Cisarua dalam cerita mempunyai fungsi sebagai tempat Arimbi di rehabilitasi. Hai ini terdapat dalam kutipan berikut:

(91) Rajib menyebut nama sebuah panti. ”Saya yakin dia ada di sana, ”Katanya. Panti Selaras Damai di Cisarua. Seorang gadis kaya raya, tercampak dalam lembah narkoba, atas kehendak sendiri, merasa asing dengan kehidupan yang diberikan orang tuanya, merana dalam pengenalannya yang tanpa arah pada orang tua (hlm.10-11).

(92) Kami berkendaraan jauh. Melewati tol Jagowari. Menembus Cisarua. Mencapai puncak. Berkelok, menikung, dan berhenti di depan pagar besar dari kayu. Ada di tengah perkampungan. Rumah yang sangat besar. Besar sekali. Beberapa menit kemudian, saya tahu di dalamnya ada begit u banyak orang. Dengan sorot mata yang sama dengan saya. Saya tahu sekarang. Saya berada di dalam panti rehabilitasi (hlm.14).

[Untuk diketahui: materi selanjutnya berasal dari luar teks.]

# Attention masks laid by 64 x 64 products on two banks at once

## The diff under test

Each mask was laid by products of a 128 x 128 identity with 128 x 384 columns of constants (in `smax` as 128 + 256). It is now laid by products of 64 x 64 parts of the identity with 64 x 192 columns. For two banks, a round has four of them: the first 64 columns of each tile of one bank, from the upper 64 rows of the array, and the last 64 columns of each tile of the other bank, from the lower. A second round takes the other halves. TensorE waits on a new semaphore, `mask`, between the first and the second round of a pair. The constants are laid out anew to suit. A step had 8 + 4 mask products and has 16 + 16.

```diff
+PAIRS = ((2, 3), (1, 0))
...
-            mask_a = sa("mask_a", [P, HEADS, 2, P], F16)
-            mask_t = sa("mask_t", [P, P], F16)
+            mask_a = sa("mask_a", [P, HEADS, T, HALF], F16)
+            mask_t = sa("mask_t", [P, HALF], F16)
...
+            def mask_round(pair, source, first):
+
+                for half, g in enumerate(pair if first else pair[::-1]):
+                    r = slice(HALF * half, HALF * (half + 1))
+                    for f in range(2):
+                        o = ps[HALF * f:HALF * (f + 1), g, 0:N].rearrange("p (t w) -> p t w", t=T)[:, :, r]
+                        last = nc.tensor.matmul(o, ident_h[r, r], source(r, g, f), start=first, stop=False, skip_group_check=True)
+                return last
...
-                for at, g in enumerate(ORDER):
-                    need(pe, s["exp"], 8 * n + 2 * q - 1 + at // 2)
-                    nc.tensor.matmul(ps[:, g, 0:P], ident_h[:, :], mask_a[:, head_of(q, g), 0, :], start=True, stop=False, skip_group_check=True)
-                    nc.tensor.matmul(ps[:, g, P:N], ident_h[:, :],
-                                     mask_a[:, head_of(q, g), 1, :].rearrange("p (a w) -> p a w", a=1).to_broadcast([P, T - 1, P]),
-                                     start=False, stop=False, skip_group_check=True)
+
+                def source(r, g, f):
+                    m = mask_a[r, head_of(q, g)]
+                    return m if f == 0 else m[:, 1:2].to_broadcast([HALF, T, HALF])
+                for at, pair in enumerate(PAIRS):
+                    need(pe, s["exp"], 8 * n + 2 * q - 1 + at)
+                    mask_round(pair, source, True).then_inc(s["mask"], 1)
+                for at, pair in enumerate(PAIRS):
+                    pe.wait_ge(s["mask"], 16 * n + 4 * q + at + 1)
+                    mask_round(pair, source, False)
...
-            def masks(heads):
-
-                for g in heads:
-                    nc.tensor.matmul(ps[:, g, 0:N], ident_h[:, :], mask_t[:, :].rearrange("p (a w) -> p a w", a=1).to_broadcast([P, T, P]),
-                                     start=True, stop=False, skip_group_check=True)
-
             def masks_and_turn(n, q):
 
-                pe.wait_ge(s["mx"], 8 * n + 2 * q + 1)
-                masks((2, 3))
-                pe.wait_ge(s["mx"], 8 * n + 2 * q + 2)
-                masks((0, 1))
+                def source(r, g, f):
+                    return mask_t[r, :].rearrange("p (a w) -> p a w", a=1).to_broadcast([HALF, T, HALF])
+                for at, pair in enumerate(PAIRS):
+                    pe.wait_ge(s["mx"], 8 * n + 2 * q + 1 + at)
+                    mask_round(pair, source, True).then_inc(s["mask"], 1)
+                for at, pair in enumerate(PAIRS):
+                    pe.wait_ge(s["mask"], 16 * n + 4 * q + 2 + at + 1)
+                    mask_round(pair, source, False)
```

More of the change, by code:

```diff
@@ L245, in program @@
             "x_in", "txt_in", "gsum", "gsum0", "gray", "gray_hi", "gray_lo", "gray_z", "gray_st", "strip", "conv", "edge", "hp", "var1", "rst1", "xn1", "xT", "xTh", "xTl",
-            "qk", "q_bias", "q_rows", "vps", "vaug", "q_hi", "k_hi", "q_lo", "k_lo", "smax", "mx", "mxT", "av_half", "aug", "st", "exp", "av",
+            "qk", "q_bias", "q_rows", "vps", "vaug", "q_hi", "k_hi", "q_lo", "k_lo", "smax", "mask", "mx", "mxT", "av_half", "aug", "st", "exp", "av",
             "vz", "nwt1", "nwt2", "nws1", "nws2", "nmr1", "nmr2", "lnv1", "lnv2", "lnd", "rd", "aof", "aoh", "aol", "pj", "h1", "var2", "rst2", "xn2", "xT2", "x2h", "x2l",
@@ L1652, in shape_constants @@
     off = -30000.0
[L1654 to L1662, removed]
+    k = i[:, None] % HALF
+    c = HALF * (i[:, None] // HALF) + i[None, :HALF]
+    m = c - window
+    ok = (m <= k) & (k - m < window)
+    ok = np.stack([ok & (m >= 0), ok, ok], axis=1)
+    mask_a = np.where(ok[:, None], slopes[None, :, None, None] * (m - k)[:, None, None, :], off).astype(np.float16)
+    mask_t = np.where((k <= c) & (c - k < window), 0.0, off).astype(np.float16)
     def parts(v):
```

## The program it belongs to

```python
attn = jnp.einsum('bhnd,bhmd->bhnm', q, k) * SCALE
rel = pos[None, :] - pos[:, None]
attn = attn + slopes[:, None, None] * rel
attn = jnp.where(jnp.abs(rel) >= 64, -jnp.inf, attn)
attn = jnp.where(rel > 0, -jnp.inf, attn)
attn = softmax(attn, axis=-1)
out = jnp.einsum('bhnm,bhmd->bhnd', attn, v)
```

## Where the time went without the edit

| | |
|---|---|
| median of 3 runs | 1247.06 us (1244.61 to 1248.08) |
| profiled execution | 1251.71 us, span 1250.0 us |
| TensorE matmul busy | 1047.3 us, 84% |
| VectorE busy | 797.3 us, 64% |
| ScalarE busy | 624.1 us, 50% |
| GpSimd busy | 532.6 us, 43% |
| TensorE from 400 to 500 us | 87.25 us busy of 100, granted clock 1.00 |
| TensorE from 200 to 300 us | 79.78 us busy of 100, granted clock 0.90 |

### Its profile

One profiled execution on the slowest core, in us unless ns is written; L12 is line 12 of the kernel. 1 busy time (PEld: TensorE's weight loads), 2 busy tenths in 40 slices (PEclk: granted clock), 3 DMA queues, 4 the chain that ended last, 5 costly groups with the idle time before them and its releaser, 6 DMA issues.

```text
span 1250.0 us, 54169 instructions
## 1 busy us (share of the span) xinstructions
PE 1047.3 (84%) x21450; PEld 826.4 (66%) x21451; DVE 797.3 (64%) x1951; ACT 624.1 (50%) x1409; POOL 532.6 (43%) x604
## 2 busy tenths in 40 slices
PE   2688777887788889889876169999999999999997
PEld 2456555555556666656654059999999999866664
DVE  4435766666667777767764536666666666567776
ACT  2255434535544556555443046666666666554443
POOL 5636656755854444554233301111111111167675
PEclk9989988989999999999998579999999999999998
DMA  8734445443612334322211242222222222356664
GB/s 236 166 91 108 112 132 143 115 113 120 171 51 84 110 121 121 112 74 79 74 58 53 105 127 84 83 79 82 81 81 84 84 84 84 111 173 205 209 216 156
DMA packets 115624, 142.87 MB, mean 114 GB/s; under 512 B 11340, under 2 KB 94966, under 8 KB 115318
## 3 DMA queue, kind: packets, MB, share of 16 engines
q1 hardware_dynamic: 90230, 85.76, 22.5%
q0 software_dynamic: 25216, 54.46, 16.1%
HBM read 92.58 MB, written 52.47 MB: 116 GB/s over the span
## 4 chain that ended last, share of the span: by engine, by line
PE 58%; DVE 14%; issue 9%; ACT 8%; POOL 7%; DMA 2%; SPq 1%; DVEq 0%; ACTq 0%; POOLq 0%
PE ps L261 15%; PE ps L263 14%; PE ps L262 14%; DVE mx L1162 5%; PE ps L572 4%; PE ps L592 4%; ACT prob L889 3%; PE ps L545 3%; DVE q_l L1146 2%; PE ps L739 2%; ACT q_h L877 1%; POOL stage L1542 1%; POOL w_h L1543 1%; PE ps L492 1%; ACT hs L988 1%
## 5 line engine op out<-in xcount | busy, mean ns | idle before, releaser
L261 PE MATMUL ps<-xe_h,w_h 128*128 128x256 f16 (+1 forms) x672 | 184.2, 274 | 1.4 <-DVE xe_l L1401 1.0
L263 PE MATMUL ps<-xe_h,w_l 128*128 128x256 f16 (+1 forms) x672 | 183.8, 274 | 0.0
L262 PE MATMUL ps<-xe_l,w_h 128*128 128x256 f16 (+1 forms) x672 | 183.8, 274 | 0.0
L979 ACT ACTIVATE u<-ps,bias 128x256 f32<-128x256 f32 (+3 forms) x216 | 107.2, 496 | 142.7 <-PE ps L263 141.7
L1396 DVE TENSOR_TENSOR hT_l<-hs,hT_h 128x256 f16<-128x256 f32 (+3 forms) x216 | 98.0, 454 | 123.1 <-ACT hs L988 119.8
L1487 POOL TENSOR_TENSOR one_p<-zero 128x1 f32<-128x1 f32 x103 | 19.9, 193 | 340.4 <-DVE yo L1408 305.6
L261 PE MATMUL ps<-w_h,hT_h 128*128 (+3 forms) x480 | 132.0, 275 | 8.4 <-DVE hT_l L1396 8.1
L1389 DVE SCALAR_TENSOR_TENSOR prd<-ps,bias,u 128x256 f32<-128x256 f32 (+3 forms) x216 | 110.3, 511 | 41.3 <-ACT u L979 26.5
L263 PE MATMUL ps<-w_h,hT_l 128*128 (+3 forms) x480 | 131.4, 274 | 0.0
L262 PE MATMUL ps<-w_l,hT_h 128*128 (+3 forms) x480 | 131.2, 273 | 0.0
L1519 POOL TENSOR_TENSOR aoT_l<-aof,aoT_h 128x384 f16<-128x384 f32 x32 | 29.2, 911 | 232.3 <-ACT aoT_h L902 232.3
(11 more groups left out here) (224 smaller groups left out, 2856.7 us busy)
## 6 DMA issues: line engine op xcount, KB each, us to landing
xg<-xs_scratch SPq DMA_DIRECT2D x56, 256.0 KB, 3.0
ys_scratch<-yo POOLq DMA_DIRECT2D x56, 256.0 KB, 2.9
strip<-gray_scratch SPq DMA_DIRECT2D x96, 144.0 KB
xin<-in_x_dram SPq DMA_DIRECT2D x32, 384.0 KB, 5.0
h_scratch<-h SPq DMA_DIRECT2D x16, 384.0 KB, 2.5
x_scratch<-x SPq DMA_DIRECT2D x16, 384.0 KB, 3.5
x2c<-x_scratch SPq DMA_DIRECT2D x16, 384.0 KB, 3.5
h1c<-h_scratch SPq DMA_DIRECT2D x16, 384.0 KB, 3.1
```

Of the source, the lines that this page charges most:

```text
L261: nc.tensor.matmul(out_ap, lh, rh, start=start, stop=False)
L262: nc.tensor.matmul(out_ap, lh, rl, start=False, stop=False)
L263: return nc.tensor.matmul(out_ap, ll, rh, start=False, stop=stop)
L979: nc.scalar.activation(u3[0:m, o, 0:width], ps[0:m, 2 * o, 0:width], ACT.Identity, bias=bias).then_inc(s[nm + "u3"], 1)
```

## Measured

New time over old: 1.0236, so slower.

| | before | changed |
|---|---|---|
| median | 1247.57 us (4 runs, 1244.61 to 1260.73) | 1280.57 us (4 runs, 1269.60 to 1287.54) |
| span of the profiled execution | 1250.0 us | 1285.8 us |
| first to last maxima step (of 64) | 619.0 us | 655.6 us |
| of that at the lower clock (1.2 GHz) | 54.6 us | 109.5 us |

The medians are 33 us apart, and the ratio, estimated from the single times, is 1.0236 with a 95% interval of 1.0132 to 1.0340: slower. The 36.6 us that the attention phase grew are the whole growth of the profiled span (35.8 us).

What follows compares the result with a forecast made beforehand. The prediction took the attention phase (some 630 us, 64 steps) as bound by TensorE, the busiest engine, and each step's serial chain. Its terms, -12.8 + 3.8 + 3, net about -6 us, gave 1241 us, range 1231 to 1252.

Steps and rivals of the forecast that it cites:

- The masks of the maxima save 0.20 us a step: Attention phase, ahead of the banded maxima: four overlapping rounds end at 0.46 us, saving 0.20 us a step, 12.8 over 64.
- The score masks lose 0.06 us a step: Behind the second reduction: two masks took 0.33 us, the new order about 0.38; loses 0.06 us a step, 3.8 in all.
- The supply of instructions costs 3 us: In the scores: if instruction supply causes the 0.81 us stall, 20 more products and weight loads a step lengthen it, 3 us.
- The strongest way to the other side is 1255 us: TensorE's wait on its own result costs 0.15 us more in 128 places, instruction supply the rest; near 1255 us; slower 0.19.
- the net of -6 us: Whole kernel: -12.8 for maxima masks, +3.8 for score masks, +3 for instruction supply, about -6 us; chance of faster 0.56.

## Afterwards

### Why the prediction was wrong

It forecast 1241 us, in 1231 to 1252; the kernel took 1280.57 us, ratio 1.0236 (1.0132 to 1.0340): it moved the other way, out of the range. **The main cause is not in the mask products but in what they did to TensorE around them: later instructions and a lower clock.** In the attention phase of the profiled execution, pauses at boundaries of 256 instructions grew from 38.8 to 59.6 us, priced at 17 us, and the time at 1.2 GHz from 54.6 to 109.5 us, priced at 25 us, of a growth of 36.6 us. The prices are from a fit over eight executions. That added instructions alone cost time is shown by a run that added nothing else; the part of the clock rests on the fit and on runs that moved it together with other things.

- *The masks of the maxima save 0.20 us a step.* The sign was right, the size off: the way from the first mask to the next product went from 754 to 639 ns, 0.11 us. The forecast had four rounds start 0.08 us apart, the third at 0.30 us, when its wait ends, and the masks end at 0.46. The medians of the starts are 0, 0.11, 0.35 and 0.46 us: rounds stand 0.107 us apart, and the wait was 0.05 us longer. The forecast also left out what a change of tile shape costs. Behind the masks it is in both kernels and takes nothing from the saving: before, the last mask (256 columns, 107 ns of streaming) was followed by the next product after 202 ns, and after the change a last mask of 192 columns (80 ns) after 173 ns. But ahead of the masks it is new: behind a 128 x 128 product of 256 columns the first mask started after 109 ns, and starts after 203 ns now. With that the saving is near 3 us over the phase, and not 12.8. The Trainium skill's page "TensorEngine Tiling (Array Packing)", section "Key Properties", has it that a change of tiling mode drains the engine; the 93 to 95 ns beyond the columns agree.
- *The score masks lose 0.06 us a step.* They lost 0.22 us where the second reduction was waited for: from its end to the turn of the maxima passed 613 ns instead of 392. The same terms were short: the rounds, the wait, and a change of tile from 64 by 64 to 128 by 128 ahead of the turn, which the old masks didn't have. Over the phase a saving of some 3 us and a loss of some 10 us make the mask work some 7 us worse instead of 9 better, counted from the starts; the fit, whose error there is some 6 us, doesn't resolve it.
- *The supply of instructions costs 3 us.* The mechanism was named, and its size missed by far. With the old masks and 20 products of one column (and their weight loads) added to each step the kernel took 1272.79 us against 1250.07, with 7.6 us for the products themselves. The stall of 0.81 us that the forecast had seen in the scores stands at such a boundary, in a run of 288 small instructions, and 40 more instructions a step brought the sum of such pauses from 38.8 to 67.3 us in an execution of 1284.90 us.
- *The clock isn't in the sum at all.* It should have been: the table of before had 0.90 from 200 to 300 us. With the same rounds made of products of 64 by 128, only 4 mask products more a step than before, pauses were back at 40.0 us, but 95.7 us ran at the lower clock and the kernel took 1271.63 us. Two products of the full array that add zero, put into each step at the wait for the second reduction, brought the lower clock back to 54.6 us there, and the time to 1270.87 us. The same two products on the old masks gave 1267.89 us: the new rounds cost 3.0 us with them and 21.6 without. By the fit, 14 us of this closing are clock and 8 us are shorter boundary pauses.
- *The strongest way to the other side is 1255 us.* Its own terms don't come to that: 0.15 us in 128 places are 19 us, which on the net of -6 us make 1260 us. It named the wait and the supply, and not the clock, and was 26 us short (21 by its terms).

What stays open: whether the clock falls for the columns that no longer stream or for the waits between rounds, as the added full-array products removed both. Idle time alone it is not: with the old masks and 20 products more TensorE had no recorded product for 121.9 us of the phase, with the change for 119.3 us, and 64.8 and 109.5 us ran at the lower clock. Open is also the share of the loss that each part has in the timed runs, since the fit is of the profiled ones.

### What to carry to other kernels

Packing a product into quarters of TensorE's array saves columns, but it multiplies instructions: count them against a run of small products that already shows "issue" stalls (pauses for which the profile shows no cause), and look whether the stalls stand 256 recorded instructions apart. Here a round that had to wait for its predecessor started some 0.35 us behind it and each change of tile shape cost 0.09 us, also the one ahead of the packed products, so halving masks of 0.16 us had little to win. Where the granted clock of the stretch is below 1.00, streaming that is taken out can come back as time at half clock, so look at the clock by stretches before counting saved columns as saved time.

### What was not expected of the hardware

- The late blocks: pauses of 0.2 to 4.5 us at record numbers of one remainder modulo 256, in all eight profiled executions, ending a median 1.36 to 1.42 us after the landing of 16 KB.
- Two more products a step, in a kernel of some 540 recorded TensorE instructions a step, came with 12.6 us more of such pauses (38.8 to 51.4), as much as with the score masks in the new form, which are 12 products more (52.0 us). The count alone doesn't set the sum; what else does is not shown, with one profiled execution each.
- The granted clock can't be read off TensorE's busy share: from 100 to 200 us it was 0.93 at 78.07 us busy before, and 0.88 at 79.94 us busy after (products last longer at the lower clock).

(93) Dan sekarang, hari ini saya ada di panti ini. Panti dengan penampilan tak ubahnya vila- vila milik orang super kaya (hlm.13). (94) Bangunan mentereng bercat putih dengan pilar-pilar khas rumah

Spanyol (hlm.14).

Rumah dalam cerita ini berfungsi sebagai tempat Arimbi tinggal bersama orang tuanya. Hal ini terlihat dalam kutipan berikut:

(95) Tak adakah karakter menarik di rumah saya? Mungkin ada (hlm.29).

(96) Saya bagian dari rutinitas orang tua. Papa sibuk, dan bukan orang yang senang berbicara di rumah, papa jarang sarapan di rumah (hlm.29).

(97) Sebab di rumah saya ada pertunjukkan lenong (hlm. 32).

(98) Di kamar ini, kesendirian adalah hal yang paling menyenga t. Saya tak pernah betah (hlm.31).

Bali dalam cerita ini berfungsi sebagai tempat pariwisata yang menarik bagi Arimbi bersama orang tuanya. Hal ini terlihat dalam kutipan berikut:

(99) Ketika kami bertiga berada di Bali untuk merayakan Tahun Baru kami tidak tinggal di Hotel. Tapi di Vila mewah milik seorang kolega papa (hlm.36).

(100) Seharusnya sore itu kami habiskan di pantai, atau di mana pun di kawasan Kuta, sesuai janji papa. Tapi mama mendadak mengeluh sakit perut. Dia minta diantar kembali ke Vila. Papa memandang mama dengan mimik tak suka (hlm.37).

(101) Saya menjadi was-was, sepanjang jalan, menyusuri kawasan perbelanjaan di Kuta, kami bertiga diam (hlm.38).

Sekolah dalam cerita ini berfungsi sebagai tempat Arimbi belajar. Hal ini terlihat dalam kutipan berikut:

(102) Saya pergi ke sekolah tanpa berpamitan (hlm.45).

(103) Saya sadari bahwa diam-diam saya merasakan getaran aneh setiap kali berdekatan dengan taman-teman wanita di kelas (hlm.55). Kamar kos Vela dalam cerita ini, berfungsi sebagai tempat Arimbi dan Vela bercinta. Berikut kutipannya:

(104) Saya mendatangi kamar kosnya yang tak seberapa luas di daerah karbela. “Kemarilah ….”panggilnya sayup. Saya mendekat. Dia bukan lagi perempuan kurus dengan keringat sebesar butiran jagung yang rebah di depan saya. Sebab saya bukan lagi hanya mendekat. Saya menempel di tubuhnya. Mata saya sudah terantuk pada kulitnya (hlm. 72).

Rumah sakit di selatan Jakarta dalam cerita ini berfungsi sebagai tempat Arimbi berobat. Berikut kutipannya:

(105) Saya diturunkan di sebuah rumah sakit di selatan Jakarta. Tangan saya dimulai dicangkeram ketika kaki saya menjejak tanah. Saya terus digiring. Melewati lorong panjang dengan ruangan-ruangan berkaca di painggirnya (hlm.99).

Bar dan Diskotik dalam cerita ini berfungsi sebagai tempat Arimbi dan teman-temannya berkumpul untuk memakai narkoba. Berikut kutipannya:

(106) Kelompok itu memang baik. Menerima saya dengan sikap yang baik. Kami lantas sering berpergian bersama. Ke berbagai bar dan diskotik (hlm.70).